An odd title I know, especially for a woman only 2 weeks away from her wedding day; still the question has crossed my mind lately. I had my bachelorette party this past weekend, and amongst the hi-fives, congratulations and shots galore, another voice stood out. That of the several people who shouted, “Don’t do it!” Or, “You’ll be sorry!” There was also the story told on the drive home about a friend of a friend who was going through a divorce because her husband cheated after nearly 10 years of marriage. Then there was the comment from a co-worker about how if he ever got free of his marriage, he would never do it again. This was a lot to take in for a 35 year old woman who is just weeks away from being married for the second time. Needless to say, I began to panic a little.

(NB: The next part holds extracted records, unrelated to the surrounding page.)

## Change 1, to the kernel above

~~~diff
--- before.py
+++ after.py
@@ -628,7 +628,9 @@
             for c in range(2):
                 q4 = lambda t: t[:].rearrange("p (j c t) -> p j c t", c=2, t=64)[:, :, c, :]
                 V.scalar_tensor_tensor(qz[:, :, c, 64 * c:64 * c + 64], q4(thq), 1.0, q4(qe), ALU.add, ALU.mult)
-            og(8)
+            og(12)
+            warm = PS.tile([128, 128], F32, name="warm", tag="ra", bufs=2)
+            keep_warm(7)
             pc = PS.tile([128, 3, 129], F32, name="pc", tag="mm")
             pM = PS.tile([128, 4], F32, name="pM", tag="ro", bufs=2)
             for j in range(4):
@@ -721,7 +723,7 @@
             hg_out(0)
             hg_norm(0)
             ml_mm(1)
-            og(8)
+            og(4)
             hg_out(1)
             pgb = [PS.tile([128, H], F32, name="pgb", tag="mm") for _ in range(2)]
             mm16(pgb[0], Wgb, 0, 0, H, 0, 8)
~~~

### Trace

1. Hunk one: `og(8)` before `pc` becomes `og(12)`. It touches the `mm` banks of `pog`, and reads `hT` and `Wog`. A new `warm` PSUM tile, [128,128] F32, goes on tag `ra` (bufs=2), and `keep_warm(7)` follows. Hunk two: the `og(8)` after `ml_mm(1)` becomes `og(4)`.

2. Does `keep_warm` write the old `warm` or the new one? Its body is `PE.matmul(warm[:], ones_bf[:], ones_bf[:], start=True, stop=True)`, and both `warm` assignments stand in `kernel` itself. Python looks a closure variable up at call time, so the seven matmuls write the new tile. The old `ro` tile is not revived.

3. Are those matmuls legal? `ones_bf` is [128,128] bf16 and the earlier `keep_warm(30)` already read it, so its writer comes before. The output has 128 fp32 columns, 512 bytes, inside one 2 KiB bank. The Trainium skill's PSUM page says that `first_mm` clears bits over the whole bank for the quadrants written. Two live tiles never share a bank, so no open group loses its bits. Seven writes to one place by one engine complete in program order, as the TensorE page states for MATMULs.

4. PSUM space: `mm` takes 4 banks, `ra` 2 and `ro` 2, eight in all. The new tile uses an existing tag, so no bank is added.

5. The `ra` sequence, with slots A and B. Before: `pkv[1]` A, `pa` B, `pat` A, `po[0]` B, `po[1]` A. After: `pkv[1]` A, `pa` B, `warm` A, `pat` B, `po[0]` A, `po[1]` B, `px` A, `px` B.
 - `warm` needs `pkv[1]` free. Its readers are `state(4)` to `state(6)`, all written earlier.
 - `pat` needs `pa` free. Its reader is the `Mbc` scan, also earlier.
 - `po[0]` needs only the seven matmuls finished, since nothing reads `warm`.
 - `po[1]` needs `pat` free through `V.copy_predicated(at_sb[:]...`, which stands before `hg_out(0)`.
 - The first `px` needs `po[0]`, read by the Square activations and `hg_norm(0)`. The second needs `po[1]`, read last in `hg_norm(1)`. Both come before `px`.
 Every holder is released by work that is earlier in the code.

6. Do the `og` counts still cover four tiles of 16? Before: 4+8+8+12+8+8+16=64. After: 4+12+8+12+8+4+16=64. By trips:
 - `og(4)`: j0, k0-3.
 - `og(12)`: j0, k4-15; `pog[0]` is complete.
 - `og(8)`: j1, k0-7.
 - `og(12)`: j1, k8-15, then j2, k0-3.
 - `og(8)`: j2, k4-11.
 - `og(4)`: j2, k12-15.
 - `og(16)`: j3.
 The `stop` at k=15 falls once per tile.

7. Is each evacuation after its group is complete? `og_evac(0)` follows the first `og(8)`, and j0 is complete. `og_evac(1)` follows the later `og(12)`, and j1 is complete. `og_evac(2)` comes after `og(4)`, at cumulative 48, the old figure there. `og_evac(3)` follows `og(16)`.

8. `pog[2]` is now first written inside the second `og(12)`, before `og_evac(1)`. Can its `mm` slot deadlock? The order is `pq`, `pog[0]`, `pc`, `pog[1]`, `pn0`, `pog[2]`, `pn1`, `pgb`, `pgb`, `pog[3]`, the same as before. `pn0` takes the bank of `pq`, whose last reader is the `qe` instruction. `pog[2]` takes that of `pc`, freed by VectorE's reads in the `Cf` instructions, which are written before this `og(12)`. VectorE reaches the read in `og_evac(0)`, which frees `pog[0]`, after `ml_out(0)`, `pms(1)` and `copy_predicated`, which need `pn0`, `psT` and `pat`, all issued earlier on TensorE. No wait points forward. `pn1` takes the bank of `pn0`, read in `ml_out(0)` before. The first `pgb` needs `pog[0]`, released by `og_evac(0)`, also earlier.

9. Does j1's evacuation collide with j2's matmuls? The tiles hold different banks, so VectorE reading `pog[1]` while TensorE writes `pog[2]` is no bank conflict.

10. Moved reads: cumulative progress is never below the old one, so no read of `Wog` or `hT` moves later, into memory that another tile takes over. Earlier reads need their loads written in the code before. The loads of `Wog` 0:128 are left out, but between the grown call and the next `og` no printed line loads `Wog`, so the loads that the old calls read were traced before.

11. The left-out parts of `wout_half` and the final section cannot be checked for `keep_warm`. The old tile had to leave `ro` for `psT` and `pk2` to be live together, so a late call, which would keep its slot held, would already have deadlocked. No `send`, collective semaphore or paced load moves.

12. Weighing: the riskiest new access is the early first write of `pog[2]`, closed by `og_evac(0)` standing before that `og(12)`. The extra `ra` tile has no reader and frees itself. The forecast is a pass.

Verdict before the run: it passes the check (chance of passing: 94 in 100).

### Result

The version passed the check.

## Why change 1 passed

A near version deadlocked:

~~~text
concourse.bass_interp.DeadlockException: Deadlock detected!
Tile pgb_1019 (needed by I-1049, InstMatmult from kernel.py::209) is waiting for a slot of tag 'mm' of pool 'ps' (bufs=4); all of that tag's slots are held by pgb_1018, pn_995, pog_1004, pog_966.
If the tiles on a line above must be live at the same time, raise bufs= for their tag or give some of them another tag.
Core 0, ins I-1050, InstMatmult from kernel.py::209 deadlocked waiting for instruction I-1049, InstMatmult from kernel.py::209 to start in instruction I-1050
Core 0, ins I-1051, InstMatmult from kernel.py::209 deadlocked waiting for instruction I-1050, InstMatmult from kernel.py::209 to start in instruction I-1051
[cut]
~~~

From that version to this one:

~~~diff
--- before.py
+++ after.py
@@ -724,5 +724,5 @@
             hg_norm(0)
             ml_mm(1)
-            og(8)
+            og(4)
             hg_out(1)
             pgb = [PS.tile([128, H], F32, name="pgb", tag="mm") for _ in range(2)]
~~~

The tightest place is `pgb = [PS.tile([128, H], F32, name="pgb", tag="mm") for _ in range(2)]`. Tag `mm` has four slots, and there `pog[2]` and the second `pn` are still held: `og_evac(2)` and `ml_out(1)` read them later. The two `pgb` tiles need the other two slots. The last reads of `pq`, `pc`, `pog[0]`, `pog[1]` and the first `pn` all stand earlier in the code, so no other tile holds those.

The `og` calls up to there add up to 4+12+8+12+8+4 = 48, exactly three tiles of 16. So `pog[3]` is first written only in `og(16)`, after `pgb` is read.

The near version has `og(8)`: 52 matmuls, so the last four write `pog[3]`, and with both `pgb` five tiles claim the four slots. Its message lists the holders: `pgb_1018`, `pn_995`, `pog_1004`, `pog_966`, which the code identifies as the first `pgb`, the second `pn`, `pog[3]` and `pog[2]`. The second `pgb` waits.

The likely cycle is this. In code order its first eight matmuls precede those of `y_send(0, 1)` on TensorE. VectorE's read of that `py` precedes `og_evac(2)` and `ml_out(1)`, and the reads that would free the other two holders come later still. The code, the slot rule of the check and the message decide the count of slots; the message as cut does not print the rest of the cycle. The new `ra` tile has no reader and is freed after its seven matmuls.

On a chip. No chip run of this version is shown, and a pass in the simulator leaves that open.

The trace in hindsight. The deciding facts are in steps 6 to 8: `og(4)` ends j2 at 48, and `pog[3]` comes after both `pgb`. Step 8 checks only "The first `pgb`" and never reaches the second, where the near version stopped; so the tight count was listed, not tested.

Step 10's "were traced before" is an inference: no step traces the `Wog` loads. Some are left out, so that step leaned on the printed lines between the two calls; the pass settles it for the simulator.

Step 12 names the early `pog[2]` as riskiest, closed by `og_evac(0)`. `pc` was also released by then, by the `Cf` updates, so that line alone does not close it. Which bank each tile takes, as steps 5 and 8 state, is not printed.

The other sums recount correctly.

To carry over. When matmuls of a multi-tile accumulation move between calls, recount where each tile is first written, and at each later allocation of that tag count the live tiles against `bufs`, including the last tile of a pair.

I thought about my first marriage and how it ended versus how happily it began. I thought about friends who had vowed not to part until death, and then spent the next several years wanting to kill each other. I knew women who stayed for money and men who stayed because they didn’t want to lose their money. Then there were the even sadder cases. The friends who were crazy in love with their spouse but were barely hanging onto life or reality because their spouse left them… for another person of course. All of these thoughts started to consume my brain and midway through a conversation with our florist yesterday I began to wonder, “Oh my God… what if….” The what if’s ranged from, “what if he cheats”, to, “what if we both get bored” to even the inevitable, “what if we become one of those couples who stop having sex and are just like roommates”. It was a panic attack that only a double chocolate chip cookie could fix, but unfortunately since I had banned sweets near my desk until after the wedding, there were no cookies in site! DAMN IT!

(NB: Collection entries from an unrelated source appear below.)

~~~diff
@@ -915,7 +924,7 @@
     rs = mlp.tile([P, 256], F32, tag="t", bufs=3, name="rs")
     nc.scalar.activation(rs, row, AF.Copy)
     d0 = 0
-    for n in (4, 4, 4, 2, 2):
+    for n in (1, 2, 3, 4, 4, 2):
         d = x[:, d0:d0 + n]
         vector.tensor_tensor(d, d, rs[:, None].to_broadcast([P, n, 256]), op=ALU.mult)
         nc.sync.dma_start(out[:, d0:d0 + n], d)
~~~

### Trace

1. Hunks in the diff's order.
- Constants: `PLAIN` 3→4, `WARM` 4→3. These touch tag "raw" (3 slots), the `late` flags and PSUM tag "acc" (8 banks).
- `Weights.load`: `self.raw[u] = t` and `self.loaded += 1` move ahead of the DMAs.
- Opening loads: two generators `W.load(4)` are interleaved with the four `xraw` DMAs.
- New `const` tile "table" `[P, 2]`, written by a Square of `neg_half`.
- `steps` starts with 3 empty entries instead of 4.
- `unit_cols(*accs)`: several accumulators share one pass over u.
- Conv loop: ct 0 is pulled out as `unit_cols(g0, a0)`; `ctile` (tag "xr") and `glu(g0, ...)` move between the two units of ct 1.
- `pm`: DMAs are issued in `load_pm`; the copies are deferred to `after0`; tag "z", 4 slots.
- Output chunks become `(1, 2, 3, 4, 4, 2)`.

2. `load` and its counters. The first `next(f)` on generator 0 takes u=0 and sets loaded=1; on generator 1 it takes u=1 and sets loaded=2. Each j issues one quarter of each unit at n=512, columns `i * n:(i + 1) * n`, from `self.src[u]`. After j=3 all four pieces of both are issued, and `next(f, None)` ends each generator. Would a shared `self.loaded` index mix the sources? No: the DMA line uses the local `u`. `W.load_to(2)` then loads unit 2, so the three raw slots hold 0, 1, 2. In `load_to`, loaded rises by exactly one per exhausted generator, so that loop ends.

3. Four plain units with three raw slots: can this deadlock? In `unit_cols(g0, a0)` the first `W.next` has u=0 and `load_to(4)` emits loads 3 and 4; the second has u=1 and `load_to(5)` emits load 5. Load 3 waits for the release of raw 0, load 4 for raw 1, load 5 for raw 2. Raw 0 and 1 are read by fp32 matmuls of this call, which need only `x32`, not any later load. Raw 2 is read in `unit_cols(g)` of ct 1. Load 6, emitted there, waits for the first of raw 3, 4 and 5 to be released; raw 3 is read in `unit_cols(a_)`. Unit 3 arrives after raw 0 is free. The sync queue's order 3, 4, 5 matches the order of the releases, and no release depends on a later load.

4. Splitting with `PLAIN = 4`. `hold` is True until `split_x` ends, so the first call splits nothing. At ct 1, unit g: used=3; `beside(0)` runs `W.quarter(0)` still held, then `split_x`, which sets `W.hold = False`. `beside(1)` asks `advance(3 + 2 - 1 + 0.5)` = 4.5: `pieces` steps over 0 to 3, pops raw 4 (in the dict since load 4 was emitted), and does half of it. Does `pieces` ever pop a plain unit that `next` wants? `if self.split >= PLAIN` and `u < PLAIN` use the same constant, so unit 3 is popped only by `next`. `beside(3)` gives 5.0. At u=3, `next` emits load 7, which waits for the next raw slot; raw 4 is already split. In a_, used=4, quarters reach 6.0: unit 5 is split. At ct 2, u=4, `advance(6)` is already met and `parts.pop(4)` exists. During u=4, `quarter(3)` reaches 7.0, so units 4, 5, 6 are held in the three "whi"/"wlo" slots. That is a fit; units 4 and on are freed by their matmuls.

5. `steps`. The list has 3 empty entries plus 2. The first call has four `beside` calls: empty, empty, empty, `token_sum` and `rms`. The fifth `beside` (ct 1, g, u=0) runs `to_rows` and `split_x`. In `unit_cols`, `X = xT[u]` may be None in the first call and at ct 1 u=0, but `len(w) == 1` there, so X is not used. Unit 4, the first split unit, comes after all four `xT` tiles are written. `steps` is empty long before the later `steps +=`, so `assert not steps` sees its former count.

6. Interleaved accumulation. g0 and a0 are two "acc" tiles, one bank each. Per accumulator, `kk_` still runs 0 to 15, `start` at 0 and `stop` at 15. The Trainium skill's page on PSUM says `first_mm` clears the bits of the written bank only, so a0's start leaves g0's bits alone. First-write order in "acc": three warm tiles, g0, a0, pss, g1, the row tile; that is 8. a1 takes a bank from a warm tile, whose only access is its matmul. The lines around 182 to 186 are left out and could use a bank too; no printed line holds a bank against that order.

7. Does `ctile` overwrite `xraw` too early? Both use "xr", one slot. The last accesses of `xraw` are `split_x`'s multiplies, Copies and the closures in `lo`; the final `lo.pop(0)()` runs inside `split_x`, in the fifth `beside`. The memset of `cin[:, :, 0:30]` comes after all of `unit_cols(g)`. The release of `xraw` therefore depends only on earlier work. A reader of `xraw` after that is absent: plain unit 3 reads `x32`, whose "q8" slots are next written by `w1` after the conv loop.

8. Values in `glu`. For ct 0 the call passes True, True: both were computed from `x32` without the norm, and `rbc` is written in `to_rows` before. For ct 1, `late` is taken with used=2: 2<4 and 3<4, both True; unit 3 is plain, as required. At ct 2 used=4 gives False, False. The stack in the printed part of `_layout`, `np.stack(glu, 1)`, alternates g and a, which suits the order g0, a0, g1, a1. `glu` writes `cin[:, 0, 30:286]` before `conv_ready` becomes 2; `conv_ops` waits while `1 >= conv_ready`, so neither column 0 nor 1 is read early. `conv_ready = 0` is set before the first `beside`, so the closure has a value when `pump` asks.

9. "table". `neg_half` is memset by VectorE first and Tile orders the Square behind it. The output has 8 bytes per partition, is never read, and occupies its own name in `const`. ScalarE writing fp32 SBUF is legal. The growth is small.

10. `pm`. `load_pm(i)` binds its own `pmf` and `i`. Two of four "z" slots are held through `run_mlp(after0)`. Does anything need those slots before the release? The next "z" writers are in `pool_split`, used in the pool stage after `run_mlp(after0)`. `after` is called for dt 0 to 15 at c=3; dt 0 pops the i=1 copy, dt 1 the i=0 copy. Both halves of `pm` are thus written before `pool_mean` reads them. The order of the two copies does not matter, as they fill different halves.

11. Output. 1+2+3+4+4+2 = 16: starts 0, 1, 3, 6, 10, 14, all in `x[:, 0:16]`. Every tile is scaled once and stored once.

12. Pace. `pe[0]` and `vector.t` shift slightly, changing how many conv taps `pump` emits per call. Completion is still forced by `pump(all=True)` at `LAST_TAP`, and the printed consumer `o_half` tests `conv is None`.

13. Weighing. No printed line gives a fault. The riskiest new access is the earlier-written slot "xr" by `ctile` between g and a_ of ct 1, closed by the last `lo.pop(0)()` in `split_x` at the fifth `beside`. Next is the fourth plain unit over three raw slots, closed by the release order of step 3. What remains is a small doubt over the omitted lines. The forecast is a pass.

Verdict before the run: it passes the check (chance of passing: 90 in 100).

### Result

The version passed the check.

I had to get up and walk around the office and find more work to do to distract myself. The panic continued into this morning when my fiancé asked me, “So, are you getting nervous?” The honesty of my “what if’s” flowed from my mouth like verbal diarrhea and I could tell by the tone in his voice I was starting to freak him out too! We hung up the phone and that’s when it happened…

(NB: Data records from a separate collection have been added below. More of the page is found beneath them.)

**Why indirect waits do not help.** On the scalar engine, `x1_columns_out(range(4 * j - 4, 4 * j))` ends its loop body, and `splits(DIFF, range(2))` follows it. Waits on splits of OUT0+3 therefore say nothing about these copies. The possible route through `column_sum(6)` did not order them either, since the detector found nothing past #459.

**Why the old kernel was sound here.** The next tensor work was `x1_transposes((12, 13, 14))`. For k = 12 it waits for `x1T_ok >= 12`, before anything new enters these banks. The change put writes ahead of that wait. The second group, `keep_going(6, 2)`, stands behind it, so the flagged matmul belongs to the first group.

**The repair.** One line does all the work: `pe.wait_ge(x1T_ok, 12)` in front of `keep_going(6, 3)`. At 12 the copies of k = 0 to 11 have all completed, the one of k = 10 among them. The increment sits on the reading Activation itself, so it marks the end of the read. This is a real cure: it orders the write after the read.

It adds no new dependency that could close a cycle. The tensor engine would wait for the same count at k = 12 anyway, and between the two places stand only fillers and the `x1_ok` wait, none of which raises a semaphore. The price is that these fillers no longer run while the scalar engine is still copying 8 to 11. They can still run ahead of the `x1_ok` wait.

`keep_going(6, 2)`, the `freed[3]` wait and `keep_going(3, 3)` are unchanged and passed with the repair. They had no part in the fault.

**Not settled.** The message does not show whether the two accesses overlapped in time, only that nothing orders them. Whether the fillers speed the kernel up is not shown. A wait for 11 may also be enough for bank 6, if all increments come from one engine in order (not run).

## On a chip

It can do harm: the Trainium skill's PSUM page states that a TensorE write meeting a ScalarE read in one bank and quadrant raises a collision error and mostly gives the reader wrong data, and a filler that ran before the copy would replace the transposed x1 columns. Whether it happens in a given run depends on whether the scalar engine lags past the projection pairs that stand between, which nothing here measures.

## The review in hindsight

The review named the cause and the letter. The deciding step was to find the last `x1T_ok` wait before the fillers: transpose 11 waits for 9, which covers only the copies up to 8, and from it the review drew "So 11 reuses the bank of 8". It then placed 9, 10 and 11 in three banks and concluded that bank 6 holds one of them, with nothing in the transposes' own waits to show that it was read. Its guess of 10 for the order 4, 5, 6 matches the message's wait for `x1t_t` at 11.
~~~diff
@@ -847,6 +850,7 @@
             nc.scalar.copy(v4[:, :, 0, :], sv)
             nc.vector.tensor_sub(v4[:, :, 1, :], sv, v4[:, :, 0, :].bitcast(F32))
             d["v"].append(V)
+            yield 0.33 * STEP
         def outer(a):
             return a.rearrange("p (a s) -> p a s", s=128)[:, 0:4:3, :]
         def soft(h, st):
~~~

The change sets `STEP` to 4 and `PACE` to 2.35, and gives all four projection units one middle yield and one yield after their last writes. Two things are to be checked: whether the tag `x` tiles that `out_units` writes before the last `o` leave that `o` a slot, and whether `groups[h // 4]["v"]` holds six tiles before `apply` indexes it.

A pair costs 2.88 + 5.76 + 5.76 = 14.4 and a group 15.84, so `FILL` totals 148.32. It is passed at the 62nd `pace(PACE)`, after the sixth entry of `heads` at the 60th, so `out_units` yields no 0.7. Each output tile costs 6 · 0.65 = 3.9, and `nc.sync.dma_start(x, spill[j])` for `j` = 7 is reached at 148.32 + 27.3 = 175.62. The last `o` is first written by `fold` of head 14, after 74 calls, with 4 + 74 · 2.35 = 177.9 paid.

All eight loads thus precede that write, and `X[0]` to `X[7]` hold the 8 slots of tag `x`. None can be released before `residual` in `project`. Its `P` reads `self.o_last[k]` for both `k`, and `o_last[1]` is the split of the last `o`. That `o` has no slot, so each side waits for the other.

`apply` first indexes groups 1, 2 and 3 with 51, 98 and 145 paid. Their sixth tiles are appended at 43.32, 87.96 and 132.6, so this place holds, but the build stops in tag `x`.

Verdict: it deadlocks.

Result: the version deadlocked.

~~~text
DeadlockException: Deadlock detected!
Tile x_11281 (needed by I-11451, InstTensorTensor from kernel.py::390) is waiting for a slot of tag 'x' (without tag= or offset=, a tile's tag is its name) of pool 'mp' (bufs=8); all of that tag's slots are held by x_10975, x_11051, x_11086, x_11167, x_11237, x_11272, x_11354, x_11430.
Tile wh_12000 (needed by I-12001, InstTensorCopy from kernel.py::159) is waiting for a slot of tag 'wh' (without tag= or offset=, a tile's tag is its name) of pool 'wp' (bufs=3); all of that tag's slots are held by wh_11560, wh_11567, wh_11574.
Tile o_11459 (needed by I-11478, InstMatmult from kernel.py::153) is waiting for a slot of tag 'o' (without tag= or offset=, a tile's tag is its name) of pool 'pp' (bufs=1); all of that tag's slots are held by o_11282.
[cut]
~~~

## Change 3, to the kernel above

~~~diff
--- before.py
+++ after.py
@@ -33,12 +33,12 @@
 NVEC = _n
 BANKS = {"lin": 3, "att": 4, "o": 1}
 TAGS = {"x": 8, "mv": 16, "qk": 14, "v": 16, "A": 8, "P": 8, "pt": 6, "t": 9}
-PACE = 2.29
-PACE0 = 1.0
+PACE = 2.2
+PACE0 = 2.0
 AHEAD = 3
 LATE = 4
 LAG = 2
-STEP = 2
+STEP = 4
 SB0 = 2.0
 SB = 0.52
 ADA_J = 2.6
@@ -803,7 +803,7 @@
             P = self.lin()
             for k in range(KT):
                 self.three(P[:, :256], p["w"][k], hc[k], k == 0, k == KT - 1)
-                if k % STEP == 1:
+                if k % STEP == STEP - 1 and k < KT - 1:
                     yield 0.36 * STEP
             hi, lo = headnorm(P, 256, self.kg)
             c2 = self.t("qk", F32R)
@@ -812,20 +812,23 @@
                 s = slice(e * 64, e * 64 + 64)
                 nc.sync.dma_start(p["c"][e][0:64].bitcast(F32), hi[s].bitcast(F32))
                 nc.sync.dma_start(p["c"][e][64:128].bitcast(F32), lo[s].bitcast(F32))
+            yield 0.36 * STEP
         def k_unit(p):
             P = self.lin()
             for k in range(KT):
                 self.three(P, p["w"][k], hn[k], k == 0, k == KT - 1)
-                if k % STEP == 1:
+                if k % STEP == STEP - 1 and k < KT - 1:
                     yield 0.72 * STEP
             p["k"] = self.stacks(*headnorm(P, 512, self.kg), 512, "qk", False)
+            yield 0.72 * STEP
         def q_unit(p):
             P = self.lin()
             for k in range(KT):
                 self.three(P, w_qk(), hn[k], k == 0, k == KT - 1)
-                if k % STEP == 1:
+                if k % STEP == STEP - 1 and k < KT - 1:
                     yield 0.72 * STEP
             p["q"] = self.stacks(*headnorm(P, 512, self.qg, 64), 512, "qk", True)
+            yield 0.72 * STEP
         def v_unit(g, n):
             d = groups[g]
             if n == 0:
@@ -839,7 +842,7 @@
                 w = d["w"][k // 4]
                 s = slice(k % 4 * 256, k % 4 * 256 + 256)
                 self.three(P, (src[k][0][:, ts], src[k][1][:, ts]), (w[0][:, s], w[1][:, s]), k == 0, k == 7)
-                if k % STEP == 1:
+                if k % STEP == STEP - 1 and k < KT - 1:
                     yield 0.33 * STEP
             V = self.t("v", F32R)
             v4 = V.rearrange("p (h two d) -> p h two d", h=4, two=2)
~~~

While flipping through the radio stations in my car desperate to hear something good; somewhere between the white noise and the random Pitbull songs that seem to dominate every channel was Keith Urban’s, “Only You Can Love Me This Way.” And that’s when it hit me, who really cares about the “what if’s”? The truth is, there is no way to be certain a marriage will work, but there is no way to be certain that it won’t work either. You really just have to base it on a feeling. When I heard that song (which by the way is “our song” and the song we are dancing to at the wedding), other thoughts filled my head. Like the first time he sang to me, the first time he told me he loved me, the time he drove 6 hours from a training session to be with me when my father was in the hospital, and the way he still looks at me sometimes when we’re sitting together just hanging out. Those are the things that matter. The little things that we seem to overlook and forget about; a feeling, a look, a touch. After all, they were the things that pushed us to the edge of love and inspired us to jump. That’s also when more important “what if’s” came to mind. Like, “what if we had never met”, “what if I would have taken another path after my divorce”, or “what if we both hadn’t gotten over our fears of a relationship and given ‘us’ a try”? Truth be told, those “what if’s” were even scarier to me because I could barely recover a memory anymore that he wasn’t a part of, I could hear his laugh in every stupid joke, and everything that I was planning for my future was in some way at least, built around him. Sure, I am a strong woman. I have picked myself up more times than I’d like to discuss and I enjoy the knowledge that I don’t “need” a man in my life; but with Dave, I “want” him there. Because at the end of the day, good or bad, he makes my life so much more than it ever could have been without him.
So as I finish up these last two weeks, I’m trying to do it with deep breaths, an open mind and an open heart. While marriage may be a commitment not always displayed in a “forever after” kind of light, for some people… the lucky ones at least… it really can be a dream come true and a chance worth taking.